Currently, other regimens are used depending on the availability of antiretroviral drugs in medical institutions. Efavirenz - 0.6 g per day + zidovudine - 0.3 g 2 times a day + lamivudine 0.15 g 2 times a day. If intolerance to one of the drugs develops, it is replaced in accordance with the general rules described in the guidelines for antiretroviral therapy of patients with HIV infection. In addition, any regimens of highly active antiretroviral therapy can be used depending on the specific availability of antiretroviral drugs in a medical institution, with the exception of regimens using nevirapine, since its use increases the risk of side effects that threaten the lives of people with normal immunity. A single dose of nevirapine followed by a switch to another regimen is acceptable in the absence of other drugs.

It is very important to start chemoprophylaxis as early as possible, preferably within the first two hours after possible infection. If it is not possible to start it immediately according to the high-intensity therapy scheme, then it is necessary to start taking the available antiretroviral drugs as soon as possible. After 72 hours after possible infection, it is pointless to start chemoprophylaxis or expand its schemes.

Recommendations for chemoprophylaxis can be obtained from a specialist at the AIDS Center by phone. At night, on weekends and holidays, the decision to start antiretroviral therapy is made by the doctor in charge of the hospital.

Registration of emergency situations is carried out in accordance with the laws and regulations adopted by the Federal Government and the subjects of the Federation. When registering an accident, the date and time of the incident, the full name of the health worker, his position are recorded in a special journal; the manipulation during which the accident occurred and the measures taken to protect the health worker are indicated. The full name, age, address of the patient, during the provision of assistance to whom the accident occurred, are separately indicated; information about HIV infection (HIV status, stage of the disease, received antiretroviral therapy, HIV RNA level (viral load), the number of CD4 and CD8 lymphocytes) and the presence of viral hepatitis B and C are entered in detail. If the source patient or his HIV status are unknown, a decision is made to begin post-exposure prophylaxis based on the probable risk of infection.

The fact of injury should be immediately reported to the head of the department or his deputy, as well as to the AIDS Center and the State Sanitary and Epidemiological Surveillance Center (SSES). Each medical and preventive institution should have a record of injuries sustained by medical workers and registered as an industrial accident.

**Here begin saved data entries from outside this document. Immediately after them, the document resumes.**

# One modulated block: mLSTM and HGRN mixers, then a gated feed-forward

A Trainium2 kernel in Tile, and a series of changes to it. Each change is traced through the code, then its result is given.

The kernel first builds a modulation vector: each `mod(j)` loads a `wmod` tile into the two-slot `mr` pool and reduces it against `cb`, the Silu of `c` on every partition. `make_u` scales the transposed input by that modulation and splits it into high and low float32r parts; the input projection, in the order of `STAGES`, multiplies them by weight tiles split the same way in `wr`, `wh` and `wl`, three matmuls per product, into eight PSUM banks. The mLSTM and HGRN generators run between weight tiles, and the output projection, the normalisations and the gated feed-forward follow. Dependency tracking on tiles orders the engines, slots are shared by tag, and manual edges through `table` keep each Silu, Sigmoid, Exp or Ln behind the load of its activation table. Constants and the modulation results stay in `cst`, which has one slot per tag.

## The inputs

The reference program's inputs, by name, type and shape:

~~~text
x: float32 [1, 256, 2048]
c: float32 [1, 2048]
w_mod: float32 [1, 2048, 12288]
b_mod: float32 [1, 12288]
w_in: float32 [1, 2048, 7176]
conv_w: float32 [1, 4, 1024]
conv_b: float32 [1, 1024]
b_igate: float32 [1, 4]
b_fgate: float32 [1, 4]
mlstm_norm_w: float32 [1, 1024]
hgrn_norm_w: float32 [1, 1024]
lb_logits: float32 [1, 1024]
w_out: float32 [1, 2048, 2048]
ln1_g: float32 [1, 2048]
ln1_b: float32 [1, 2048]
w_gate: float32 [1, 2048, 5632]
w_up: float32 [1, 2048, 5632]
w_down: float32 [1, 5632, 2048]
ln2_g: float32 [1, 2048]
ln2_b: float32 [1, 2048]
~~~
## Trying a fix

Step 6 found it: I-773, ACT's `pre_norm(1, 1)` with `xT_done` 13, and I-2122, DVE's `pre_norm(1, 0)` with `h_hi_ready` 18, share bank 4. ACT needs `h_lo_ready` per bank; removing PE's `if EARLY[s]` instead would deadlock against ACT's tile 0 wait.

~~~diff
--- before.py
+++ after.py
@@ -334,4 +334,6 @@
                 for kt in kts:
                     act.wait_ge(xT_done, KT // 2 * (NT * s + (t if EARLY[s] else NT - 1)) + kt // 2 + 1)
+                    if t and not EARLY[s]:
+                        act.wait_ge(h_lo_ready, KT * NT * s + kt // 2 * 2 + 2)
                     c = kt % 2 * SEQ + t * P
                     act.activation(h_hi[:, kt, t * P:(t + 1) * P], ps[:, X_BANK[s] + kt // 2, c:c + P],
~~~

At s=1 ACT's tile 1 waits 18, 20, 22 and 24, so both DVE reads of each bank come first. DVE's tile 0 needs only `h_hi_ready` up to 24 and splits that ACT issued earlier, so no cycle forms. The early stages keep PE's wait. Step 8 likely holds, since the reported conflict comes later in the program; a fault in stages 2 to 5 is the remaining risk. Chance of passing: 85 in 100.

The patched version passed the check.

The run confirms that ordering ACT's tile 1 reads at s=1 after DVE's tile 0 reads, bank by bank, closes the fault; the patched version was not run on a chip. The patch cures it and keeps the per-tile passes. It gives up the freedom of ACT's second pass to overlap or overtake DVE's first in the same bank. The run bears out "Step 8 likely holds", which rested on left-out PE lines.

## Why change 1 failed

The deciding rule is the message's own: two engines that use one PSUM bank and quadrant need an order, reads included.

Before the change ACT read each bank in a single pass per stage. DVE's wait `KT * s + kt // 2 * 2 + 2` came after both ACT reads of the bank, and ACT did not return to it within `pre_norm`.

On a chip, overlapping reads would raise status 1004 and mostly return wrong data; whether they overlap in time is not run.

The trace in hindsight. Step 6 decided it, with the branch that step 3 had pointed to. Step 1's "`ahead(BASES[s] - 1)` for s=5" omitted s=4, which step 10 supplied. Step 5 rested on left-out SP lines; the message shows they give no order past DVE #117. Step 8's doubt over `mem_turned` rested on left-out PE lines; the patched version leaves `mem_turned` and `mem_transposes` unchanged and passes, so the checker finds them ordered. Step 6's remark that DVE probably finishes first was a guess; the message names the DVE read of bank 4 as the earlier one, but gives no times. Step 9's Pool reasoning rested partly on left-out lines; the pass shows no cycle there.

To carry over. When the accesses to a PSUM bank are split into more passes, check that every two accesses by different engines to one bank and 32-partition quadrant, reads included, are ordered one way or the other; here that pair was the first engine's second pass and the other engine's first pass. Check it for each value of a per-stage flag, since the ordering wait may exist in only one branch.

Observation of affected employees

A healthcare worker must be monitored for at least 12 months after an emergency contact with a source of infection. Laboratory testing of the victim for HIV antibodies is carried out when an emergency situation is identified, 3, 6 and 12 months later. The victim must be warned that he must take precautions throughout the entire observation period to avoid possible transmission of HIV to another person.

Following the above-mentioned case in Florida, when a dentist infected his patients with HIV, relevant documents were developed on the prevention of infection with pathogens transmitted by blood from medical workers. Currently, such documents have legislative force in a number of countries, where committees have been formed to manage medical workers infected with hepatitis or HIV and on their professional employment. In 1991, the US Centers for Disease Control and Prevention published recommendations on the prevention of transmission of HIV and hepatitis B to patients during invasive procedures. Procedures with a high probability of transmitting the viral infection were listed. It was recommended that infected medical workers be removed from performing such procedures (except in certain situations). However, in the US, there are still no restrictions on the professional activities of medical workers infected with the hepatitis C virus.